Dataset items
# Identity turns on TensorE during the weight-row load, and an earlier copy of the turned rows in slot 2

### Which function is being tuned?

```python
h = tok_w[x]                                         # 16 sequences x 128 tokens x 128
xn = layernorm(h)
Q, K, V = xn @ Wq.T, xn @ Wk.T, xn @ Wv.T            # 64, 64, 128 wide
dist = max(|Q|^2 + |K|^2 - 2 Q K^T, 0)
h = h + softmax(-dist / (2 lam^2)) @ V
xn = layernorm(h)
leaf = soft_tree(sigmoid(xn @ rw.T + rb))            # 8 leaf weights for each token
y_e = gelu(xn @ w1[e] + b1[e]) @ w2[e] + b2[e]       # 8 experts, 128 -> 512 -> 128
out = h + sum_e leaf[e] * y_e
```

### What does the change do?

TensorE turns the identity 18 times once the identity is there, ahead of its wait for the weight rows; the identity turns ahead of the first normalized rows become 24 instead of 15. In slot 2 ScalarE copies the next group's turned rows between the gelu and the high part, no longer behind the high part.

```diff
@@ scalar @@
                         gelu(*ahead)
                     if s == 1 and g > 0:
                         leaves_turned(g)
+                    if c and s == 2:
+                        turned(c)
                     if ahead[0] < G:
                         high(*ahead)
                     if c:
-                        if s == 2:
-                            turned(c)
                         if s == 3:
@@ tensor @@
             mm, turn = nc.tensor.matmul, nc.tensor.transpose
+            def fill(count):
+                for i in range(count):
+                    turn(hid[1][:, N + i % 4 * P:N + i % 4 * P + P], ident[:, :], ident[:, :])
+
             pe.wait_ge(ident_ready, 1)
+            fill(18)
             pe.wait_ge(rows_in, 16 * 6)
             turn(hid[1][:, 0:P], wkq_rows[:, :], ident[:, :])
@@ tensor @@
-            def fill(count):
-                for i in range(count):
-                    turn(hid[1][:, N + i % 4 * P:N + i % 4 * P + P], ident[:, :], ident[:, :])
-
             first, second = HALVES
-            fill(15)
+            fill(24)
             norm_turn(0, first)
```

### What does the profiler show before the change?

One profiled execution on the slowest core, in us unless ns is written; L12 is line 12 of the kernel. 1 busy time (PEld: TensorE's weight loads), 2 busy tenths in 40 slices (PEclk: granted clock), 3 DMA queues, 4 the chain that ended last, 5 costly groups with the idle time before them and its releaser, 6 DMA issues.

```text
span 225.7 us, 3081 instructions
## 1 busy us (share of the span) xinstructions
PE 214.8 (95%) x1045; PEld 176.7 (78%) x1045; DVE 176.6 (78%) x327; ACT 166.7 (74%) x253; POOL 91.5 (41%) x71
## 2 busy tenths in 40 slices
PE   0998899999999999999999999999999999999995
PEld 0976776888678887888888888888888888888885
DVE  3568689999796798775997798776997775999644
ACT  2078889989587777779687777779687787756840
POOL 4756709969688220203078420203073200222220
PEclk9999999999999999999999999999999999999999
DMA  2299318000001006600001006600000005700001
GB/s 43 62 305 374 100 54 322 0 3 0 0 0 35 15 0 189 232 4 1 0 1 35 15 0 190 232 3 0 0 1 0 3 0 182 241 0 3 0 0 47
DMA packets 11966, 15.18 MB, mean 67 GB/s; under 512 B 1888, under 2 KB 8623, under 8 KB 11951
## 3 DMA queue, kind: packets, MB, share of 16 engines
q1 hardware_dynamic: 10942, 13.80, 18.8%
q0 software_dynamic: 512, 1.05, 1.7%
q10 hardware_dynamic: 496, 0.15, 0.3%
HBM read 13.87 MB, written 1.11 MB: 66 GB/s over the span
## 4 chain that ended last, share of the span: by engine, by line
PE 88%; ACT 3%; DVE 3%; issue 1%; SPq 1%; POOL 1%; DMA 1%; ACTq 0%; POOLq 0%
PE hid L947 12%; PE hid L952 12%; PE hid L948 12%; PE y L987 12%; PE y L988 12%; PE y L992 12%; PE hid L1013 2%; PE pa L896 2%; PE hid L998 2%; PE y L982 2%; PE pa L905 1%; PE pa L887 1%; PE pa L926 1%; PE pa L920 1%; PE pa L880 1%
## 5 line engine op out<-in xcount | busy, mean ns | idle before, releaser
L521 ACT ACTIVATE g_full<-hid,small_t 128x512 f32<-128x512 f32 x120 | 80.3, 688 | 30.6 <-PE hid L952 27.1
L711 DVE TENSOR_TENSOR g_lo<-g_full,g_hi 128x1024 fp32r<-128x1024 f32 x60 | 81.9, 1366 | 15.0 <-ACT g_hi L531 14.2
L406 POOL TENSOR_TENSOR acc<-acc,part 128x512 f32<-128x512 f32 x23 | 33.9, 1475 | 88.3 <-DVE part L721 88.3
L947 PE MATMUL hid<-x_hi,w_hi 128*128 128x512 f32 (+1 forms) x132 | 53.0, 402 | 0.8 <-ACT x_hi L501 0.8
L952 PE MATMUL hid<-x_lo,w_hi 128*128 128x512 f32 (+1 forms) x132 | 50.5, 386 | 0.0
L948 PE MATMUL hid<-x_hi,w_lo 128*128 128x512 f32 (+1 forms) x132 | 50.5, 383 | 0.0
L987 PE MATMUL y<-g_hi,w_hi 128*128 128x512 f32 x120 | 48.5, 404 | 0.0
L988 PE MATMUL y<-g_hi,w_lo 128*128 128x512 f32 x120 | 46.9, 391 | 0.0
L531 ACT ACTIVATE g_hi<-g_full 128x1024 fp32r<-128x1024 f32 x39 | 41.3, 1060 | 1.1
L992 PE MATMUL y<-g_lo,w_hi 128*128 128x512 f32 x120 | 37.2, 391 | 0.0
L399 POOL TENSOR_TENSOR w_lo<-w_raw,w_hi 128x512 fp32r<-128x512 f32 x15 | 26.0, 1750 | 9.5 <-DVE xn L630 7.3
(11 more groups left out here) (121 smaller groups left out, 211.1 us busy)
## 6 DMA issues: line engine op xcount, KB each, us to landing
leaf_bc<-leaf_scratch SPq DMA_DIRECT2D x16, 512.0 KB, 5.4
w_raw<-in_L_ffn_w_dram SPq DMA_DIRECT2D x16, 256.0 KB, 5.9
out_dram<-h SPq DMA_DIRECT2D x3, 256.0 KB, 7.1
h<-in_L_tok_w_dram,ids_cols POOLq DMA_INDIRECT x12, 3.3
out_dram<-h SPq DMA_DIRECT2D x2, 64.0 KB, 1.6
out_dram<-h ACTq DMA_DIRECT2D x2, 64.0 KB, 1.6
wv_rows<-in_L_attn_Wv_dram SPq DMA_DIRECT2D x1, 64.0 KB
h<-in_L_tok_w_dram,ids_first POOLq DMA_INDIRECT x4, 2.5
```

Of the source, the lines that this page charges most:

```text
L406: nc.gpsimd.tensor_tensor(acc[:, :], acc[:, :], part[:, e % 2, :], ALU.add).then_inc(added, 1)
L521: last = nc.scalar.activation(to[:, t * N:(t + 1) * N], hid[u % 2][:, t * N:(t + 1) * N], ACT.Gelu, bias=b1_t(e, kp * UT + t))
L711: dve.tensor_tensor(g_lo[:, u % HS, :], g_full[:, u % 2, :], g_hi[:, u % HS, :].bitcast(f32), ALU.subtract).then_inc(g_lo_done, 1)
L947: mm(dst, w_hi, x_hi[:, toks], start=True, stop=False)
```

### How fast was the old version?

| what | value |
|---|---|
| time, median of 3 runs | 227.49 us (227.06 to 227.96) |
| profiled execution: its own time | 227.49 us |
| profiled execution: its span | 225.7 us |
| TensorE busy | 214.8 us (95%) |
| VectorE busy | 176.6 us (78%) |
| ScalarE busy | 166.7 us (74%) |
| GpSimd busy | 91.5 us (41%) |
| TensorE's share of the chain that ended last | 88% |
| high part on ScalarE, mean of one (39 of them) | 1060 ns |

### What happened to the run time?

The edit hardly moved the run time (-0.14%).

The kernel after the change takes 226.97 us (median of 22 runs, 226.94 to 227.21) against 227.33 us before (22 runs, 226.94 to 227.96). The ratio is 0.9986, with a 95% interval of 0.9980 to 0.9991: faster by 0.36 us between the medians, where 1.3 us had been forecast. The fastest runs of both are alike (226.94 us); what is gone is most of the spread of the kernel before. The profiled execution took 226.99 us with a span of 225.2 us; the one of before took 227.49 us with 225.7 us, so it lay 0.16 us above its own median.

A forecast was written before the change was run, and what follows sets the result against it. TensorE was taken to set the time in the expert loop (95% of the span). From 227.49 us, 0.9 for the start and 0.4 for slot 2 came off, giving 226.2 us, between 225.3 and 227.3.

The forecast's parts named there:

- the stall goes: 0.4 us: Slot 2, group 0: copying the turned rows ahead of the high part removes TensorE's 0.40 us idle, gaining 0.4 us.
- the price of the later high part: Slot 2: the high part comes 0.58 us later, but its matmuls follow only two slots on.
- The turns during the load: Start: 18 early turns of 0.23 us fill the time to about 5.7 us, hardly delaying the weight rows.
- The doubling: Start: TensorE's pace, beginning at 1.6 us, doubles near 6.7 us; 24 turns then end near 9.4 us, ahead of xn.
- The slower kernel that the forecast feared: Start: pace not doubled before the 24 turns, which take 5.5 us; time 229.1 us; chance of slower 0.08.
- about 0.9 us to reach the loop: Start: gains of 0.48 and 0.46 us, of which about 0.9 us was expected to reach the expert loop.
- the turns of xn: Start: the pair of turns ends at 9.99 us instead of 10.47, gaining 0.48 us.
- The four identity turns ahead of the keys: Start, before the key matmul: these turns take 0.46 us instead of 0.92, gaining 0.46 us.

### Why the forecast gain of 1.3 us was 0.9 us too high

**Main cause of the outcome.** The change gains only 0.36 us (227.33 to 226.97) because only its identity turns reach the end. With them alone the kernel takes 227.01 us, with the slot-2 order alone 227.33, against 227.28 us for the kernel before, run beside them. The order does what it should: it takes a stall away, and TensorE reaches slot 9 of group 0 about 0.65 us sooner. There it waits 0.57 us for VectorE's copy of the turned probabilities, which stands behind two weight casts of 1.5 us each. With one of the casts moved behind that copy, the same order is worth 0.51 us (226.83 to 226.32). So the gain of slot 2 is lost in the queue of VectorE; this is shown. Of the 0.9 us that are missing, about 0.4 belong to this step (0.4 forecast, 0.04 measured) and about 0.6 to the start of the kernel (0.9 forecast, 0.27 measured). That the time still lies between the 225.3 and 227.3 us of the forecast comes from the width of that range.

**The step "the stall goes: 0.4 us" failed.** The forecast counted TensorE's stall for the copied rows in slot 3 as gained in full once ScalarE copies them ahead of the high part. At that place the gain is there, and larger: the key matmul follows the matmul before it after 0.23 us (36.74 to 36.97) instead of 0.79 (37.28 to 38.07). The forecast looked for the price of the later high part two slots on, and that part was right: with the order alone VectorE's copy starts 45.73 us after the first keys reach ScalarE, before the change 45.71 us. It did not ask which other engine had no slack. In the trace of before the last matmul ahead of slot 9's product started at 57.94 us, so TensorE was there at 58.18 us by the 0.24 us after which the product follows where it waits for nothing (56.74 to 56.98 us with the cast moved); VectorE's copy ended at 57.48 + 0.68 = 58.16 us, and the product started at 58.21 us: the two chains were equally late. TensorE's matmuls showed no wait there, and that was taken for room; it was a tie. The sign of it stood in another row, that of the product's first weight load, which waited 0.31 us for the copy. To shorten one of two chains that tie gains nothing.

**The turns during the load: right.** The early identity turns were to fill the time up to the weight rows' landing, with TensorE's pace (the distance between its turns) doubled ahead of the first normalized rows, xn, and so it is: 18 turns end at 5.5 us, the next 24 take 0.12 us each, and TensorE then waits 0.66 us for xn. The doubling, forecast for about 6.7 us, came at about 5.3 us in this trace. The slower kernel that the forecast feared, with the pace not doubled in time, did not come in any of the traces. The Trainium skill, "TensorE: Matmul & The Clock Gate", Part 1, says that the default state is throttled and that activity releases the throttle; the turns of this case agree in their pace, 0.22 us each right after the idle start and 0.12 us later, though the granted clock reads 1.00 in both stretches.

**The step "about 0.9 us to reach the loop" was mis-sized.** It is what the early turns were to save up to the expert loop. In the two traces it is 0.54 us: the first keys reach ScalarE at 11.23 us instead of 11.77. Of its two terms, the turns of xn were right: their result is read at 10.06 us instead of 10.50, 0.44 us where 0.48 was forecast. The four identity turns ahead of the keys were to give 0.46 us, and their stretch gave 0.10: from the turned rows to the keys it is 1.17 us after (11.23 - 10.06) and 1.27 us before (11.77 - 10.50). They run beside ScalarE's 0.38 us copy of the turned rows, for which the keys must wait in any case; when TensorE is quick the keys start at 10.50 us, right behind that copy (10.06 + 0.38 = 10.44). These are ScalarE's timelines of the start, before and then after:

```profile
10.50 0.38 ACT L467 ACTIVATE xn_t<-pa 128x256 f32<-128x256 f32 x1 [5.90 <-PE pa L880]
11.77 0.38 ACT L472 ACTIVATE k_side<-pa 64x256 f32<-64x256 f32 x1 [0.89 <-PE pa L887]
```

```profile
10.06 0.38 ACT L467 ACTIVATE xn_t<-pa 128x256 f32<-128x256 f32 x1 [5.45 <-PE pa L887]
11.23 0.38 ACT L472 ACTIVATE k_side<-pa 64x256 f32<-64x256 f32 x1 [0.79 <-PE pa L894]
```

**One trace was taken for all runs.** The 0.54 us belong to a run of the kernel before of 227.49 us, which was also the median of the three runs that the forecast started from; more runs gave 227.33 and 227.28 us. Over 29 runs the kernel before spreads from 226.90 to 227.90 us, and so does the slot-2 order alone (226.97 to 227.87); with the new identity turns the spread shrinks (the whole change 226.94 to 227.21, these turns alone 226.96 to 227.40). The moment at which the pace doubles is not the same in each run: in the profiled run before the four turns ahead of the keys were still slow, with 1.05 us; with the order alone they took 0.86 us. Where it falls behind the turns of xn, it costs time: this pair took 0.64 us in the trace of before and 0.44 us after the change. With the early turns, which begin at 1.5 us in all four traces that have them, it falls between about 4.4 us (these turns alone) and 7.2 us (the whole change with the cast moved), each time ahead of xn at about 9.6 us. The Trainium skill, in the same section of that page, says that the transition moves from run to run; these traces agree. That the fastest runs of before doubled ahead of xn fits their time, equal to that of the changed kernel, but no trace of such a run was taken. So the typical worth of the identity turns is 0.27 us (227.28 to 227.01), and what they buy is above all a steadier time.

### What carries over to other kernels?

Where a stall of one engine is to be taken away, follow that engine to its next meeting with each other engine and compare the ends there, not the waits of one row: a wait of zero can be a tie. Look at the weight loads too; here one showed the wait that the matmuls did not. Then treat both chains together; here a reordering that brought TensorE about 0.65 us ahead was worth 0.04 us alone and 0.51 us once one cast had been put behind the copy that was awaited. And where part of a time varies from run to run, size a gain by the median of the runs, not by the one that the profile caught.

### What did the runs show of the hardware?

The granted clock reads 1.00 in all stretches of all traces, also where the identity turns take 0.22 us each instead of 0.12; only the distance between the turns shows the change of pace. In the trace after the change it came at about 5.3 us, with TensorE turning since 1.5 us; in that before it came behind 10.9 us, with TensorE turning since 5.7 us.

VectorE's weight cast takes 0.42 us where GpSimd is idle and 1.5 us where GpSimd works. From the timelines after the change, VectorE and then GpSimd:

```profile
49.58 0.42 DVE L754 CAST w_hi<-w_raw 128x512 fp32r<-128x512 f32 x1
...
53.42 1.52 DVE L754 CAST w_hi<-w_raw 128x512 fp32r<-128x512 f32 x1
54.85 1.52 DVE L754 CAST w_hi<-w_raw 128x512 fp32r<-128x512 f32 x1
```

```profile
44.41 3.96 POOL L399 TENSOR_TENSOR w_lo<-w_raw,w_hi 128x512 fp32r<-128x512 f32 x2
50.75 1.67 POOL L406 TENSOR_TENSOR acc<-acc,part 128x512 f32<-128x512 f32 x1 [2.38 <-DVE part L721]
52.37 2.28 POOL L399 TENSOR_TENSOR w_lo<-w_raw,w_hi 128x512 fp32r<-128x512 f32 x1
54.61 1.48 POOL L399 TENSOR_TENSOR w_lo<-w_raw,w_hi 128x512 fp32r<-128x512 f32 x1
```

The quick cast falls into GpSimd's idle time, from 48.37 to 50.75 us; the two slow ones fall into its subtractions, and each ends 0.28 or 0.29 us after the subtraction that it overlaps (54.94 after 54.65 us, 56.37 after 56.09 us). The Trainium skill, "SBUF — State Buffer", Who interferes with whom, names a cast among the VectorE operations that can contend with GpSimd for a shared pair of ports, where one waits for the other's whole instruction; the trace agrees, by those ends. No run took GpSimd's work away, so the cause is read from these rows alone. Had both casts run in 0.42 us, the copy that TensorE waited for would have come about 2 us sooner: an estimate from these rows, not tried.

EXERCISE DESCRIPTION:
Whenever the string "range" shows up in a line of the entries, copy that line.

ANSWER BELOW:
+                for i in range(count):
-                for i in range(count):
**Main cause of the outcome.** The change gains only 0.36 us (227.33 to 226.97) because only its identity turns reach the end. With them alone the kernel takes 227.01 us, with the slot-2 order alone 227.33, against 227.28 us for the kernel before, run beside them. The order does what it should: it takes a stall away, and TensorE reaches slot 9 of group 0 about 0.65 us sooner. There it waits 0.57 us for VectorE's copy of the turned probabilities, which stands behind two weight casts of 1.5 us each. With one of the casts moved behind that copy, the same order is worth 0.51 us (226.83 to 226.32). So the gain of slot 2 is lost in the queue of VectorE; this is shown. Of the 0.9 us that are missing, about 0.4 belong to this step (0.4 forecast, 0.04 measured) and about 0.6 to the start of the kernel (0.9 forecast, 0.27 measured). That the time still lies between the 225.3 and 227.3 us of the forecast comes from the width of that range.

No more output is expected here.